Hubble image of Messier 54, a globular cluster located in the Sagittarius Dwarf Galaxy. Credit: ESA/Hubble & NASA

If you want to wrap your mind around this, think of the stellar nursery that formed our Sun and a bunch of other stars. Imagine a single cloud of gas and dust forming multiple stars systems within it. Over time, the stars matured and drifted away from each other.

That’s top down. One big event that leads to the structure we see today.

In the bottom up model, pockets of gas and dust collected together into larger and larger masses, eventually forming dwarf galaxies, and even the clusters and superclusters we see today. The supermassive black holes at the heart of galaxies were grown from collisions and mergers between black holes over eons.

In fact, this is actually how astronomers think the planets in the Solar System formed. By pieces of dust attracting one another into larger and larger grains until the planet-sized objects formed over millions of years.

Bottom up, small parts coming together.

Shortly after the Big Bang, the entire Universe was incredibly dense. But it wasn’t the same density everywhere. Tiny quantum fluctuations in density at the beginning evolved over billions of years of expansion into the galactic superclusters we see today.

Colliding galaxies can force the supermassive black holes in their cores together (NCSA)

I want to stop and let this sink into your brain for a second. There were microscopic variations in density in the early Universe. And these variations became the structures hundreds of millions of light-years across we see today.

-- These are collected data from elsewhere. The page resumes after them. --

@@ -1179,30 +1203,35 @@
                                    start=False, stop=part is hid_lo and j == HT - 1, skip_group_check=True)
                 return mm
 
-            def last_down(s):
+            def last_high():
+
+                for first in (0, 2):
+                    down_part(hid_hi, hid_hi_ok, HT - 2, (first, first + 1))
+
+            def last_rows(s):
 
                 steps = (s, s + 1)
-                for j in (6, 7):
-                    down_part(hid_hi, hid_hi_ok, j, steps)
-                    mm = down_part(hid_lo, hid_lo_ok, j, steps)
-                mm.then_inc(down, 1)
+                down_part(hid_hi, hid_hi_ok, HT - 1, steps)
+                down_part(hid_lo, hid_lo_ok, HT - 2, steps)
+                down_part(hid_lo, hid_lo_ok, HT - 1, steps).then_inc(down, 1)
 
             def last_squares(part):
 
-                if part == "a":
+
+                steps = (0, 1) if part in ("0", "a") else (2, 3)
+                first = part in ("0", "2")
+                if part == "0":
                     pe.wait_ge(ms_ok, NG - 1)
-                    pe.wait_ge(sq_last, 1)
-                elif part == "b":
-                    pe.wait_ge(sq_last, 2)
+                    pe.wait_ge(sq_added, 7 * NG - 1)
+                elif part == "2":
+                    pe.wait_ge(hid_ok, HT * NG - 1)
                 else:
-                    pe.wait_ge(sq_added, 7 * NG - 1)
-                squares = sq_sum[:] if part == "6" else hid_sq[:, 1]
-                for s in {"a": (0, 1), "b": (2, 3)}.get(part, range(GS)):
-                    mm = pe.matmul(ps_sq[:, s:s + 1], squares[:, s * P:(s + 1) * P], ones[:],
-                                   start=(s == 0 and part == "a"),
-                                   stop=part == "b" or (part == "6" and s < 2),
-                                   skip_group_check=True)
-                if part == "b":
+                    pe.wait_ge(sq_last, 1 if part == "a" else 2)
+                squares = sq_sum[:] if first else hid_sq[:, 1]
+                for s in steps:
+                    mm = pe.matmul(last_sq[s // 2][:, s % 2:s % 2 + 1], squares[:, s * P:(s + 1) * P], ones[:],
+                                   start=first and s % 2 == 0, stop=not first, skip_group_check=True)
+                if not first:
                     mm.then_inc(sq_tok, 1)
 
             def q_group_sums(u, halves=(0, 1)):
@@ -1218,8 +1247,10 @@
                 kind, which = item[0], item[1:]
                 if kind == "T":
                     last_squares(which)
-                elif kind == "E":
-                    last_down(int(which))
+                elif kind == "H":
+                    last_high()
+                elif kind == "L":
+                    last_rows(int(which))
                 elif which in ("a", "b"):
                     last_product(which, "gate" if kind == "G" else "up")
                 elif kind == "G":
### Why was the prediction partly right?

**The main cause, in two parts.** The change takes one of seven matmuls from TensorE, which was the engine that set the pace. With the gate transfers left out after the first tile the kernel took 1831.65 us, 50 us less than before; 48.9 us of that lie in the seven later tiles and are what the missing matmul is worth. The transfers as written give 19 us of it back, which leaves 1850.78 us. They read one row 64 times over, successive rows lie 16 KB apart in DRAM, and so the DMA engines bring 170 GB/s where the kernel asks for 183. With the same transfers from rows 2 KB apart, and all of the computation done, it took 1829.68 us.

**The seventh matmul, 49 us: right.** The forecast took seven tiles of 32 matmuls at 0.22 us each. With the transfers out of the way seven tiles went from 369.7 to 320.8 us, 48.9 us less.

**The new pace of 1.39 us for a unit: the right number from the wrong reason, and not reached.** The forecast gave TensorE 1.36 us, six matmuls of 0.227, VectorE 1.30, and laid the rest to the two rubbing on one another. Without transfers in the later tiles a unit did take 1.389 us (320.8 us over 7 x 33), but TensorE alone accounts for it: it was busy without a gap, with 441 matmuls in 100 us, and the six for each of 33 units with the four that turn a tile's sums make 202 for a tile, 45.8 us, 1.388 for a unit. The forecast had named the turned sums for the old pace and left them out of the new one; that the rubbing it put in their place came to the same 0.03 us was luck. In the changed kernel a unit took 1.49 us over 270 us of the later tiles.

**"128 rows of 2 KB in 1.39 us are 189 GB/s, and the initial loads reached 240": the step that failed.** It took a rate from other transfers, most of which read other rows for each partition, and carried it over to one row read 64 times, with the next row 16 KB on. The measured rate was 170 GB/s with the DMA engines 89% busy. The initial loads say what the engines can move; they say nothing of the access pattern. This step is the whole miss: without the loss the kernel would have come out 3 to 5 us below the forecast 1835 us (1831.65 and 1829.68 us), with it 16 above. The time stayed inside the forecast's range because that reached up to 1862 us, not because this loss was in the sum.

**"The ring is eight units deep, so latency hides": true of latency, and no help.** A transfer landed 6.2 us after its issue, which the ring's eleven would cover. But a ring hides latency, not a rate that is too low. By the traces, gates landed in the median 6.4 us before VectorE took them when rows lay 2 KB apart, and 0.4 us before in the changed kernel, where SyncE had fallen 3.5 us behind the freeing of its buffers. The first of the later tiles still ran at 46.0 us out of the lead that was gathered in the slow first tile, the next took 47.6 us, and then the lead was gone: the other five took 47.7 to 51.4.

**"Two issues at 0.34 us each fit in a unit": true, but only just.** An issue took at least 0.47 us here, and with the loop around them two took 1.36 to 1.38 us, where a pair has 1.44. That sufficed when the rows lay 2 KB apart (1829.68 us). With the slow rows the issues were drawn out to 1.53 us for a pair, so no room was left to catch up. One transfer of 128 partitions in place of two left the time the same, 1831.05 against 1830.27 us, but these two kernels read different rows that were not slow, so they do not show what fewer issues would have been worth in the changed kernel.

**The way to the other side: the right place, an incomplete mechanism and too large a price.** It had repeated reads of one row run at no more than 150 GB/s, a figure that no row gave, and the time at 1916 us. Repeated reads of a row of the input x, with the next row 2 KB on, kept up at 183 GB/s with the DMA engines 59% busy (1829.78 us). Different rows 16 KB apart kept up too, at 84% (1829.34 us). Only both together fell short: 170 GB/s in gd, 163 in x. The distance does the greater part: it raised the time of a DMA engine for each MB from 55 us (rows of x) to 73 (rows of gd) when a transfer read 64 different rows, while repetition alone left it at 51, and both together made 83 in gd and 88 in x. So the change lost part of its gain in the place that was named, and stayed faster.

Imagine the two forces at play as the expansion of the Universe happened. On the one hand, you’ve got the mutual gravity of the particles pulling one another together. And on the other hand, you’ve got the expansion of the Universe separating the particles from one another. The size of the galaxies, clusters and superclusters were decided by the balance point of those opposing forces.

If small pieces came together, then you’d get that bottom up formation. If large pieces came together, you’d get that top down formation.

When astronomers look out into the Universe at the largest scales, they observe clusters and superclusters as far as they can see – which supports the top down model.

On the other hand, observations show that the first stars formed just a few hundred million years after the Big Bang, which supports bottom up.

So the answer is both?

No, the most modern observations give the edge to the bottom up processes.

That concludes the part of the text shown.